McArthur stated that he hasn’t cracked a law book since his retirement although he reads history books – particularly about World War II, adventure stories and even attended a performance of “Oklahoma” while in Highlands, N.C.. His son, Neill Wade McArthur III (Wade), and his wife, the former Scarlett Abrahamson, have two little boys, Neill Wade McArthur IV (Mac) and Fortson Lee McArthur, with baby number three on the way. Following in his dad’s footsteps, Wade works for the General Counsel’s Office in the Office of Public Real Estate. He and his dad share a favorite movie as well. Neill calls it, “the greatest Christmas movie ever made – Die Hard.” 

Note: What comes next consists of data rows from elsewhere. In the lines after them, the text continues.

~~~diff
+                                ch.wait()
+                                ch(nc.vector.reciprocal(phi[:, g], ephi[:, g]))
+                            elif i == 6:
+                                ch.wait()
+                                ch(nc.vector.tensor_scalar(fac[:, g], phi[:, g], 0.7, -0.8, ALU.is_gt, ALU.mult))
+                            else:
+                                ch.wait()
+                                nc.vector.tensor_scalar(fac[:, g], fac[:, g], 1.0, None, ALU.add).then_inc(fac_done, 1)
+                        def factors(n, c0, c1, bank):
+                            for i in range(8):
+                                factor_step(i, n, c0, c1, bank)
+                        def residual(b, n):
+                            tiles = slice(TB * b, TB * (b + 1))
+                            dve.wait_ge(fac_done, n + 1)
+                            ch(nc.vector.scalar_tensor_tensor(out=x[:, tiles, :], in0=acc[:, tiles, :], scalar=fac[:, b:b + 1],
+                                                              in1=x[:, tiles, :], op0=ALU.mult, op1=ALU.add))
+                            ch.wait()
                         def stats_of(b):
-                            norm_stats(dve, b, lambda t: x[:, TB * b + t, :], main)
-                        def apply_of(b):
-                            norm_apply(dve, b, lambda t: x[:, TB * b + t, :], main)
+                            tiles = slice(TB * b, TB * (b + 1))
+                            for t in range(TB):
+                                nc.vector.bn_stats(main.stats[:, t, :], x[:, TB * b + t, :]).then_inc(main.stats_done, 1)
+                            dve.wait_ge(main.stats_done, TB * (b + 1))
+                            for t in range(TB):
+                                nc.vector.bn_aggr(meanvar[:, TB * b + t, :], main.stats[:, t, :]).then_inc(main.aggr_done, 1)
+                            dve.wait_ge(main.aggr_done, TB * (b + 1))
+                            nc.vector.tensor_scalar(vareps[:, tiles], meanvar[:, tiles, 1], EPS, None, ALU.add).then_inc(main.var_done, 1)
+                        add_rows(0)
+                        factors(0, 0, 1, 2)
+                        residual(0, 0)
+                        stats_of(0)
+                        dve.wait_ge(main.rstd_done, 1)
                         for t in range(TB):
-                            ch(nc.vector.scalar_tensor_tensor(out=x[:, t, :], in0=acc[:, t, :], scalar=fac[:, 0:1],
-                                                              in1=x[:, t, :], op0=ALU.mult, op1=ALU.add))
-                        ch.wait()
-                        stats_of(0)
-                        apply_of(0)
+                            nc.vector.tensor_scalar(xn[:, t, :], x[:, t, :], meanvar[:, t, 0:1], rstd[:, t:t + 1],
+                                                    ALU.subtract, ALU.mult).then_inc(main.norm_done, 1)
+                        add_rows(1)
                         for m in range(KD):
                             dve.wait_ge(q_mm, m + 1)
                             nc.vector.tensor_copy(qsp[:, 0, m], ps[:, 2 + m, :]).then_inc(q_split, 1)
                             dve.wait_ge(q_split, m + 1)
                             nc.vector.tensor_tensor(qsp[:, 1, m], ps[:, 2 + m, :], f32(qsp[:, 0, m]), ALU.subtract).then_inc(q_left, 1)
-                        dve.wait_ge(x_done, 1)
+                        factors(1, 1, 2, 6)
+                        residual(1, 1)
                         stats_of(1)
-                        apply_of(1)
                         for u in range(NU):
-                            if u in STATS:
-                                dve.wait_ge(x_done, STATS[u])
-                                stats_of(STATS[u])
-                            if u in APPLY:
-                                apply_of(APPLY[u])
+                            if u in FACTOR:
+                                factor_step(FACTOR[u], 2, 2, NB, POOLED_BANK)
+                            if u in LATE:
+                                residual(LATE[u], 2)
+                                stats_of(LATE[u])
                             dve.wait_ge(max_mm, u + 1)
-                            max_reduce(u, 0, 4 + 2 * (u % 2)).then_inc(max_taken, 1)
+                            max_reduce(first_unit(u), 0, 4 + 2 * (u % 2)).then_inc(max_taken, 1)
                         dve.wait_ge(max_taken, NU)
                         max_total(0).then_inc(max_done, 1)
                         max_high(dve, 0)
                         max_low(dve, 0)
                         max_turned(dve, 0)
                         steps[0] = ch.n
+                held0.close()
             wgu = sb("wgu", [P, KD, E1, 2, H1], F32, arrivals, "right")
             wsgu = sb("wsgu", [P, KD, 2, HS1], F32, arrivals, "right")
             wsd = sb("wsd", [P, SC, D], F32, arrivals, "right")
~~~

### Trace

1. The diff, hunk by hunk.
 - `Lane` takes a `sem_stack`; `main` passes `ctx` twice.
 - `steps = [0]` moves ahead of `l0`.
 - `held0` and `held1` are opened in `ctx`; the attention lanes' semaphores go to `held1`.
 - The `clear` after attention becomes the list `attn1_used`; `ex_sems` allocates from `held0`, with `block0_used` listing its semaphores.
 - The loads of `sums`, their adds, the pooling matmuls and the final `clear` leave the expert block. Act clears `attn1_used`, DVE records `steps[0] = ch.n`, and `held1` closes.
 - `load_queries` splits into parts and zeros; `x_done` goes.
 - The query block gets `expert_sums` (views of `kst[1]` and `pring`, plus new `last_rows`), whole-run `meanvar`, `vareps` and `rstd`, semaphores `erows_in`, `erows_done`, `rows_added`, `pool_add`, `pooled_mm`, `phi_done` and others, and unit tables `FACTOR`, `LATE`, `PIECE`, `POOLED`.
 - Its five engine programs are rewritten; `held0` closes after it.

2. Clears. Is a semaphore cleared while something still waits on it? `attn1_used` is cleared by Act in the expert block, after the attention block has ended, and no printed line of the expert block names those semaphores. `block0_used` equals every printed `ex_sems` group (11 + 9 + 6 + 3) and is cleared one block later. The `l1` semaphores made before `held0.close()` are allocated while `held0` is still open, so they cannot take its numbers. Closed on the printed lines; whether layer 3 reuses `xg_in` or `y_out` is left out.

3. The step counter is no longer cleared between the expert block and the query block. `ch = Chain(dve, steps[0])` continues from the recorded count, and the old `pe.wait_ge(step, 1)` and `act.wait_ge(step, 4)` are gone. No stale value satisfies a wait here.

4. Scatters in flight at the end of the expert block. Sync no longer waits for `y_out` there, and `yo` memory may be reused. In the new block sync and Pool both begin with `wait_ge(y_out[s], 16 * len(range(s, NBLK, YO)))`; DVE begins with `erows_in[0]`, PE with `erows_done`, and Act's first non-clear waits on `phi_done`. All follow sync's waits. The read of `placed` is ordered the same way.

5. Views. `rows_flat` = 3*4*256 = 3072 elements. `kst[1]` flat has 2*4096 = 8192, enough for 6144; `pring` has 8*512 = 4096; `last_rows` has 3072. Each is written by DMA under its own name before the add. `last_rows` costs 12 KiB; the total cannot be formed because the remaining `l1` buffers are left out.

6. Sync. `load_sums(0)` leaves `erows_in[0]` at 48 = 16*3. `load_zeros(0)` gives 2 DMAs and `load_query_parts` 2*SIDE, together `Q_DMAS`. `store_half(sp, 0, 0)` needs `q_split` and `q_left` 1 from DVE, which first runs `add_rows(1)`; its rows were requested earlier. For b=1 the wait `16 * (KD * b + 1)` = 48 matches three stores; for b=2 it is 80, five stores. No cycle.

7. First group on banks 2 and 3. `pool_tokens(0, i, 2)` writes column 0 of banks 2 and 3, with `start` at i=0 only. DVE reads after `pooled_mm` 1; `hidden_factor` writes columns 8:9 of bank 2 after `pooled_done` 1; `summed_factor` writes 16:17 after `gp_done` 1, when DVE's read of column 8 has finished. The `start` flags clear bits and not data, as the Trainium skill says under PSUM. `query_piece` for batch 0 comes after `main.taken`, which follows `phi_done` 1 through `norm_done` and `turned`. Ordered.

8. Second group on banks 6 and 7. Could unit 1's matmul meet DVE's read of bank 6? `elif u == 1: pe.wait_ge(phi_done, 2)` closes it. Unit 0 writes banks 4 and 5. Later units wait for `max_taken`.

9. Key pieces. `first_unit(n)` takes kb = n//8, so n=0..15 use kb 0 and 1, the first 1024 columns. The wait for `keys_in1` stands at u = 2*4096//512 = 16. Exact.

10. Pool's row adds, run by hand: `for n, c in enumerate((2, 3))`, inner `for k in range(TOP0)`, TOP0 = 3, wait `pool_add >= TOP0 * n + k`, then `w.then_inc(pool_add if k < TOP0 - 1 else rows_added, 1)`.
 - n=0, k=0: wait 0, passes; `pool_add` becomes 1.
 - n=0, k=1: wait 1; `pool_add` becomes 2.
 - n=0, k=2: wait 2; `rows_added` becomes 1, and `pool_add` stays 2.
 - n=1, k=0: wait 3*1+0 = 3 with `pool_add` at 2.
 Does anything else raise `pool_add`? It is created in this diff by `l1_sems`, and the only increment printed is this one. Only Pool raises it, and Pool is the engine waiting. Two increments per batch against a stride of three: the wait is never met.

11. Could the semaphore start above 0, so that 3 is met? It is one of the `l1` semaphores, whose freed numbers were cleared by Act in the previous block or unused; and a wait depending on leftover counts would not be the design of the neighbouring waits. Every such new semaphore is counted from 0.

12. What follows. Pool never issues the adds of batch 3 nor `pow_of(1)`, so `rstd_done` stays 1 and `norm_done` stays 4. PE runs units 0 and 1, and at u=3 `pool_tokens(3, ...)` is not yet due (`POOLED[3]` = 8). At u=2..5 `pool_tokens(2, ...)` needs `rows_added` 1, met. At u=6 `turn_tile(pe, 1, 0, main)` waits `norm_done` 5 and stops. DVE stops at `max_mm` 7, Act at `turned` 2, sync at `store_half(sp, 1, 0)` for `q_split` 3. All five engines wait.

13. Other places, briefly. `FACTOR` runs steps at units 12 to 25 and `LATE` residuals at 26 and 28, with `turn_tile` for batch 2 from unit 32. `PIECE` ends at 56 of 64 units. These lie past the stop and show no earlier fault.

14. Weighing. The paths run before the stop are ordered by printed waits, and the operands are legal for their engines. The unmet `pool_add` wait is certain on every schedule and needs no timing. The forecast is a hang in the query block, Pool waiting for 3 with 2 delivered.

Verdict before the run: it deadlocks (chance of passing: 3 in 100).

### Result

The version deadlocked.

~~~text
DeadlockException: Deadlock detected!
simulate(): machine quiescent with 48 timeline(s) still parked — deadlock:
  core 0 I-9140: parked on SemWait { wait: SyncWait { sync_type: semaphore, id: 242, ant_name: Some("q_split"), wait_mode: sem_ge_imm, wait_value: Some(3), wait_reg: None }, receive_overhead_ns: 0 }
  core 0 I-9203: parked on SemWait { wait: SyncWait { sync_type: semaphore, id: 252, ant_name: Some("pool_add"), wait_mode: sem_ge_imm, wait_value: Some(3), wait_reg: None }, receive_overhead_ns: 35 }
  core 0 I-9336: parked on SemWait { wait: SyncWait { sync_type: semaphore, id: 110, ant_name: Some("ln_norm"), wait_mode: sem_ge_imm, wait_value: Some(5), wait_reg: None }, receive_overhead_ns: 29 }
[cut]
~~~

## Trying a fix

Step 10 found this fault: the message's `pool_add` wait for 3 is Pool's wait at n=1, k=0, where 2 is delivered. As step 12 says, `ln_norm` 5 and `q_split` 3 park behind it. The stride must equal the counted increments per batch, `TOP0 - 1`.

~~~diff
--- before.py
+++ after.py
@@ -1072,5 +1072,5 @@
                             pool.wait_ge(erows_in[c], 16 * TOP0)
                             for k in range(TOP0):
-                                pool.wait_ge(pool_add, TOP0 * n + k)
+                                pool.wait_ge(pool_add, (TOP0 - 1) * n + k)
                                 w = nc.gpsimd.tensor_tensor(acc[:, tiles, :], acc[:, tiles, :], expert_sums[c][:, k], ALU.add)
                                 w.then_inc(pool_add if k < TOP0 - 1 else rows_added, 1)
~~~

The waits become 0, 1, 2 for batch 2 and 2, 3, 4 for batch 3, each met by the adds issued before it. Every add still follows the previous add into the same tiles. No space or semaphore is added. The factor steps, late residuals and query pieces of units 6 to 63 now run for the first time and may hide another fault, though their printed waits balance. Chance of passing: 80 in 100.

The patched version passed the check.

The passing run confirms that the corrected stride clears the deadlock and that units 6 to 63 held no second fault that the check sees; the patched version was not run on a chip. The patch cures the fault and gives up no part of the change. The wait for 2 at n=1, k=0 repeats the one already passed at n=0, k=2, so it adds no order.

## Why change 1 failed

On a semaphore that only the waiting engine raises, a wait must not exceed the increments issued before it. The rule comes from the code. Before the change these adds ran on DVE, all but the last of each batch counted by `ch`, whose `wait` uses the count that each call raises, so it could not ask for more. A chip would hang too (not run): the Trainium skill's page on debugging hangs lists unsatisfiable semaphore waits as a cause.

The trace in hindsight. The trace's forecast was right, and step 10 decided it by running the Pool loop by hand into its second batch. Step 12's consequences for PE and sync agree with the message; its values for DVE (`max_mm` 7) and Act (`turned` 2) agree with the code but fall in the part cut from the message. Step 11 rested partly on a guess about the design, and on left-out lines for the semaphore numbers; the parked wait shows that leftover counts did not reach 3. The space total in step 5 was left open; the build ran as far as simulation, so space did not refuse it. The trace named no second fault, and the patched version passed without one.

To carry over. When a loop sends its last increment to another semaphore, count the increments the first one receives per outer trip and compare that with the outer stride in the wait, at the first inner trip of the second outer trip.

The McArthurs attended Ortega United Methodist Church, and although Wade and Scarlett no longer live on this side of town the family would meet on Sundays and frequently go out to eat after church.

Neill and Raya McArthur, 2014
Neill and Raya McArthur, 2014

Sadly, McArthur’s beautiful bride passed away on January 24, 2019 from a recurrence of breast cancer, and never got to use her newly renovated kitchen, which had been damaged during Hurricane Irma. McArthur remarked that she was an accomplished woman who was “cheerful, outgoing, a professional registered nurse, a volunteer for Wolfson Hospital Board, the Junior League, the Mayor’s Council on Women and a former EVE runner up.” 

Having lunch at the Goal Post recently, McArthur looked across St. Johns Avenue and felt a pang of nostalgia for the old familiar places of youth that are being replaced by new developments. But looking forward, he will be celebrating a recent birthday at a shared party with his soon to be 4-year-old grandson. Although no longer a season ticketholder, since he doesn’t like to travel to Gainesville or get into the crowds of people, his enthusiasm for his alma mater hasn’t diminished – so what better way to celebrate a birthday than doing so with family, cheering the Gators as they take on the Miami Hurricanes Sept. 24 in their first game of the season.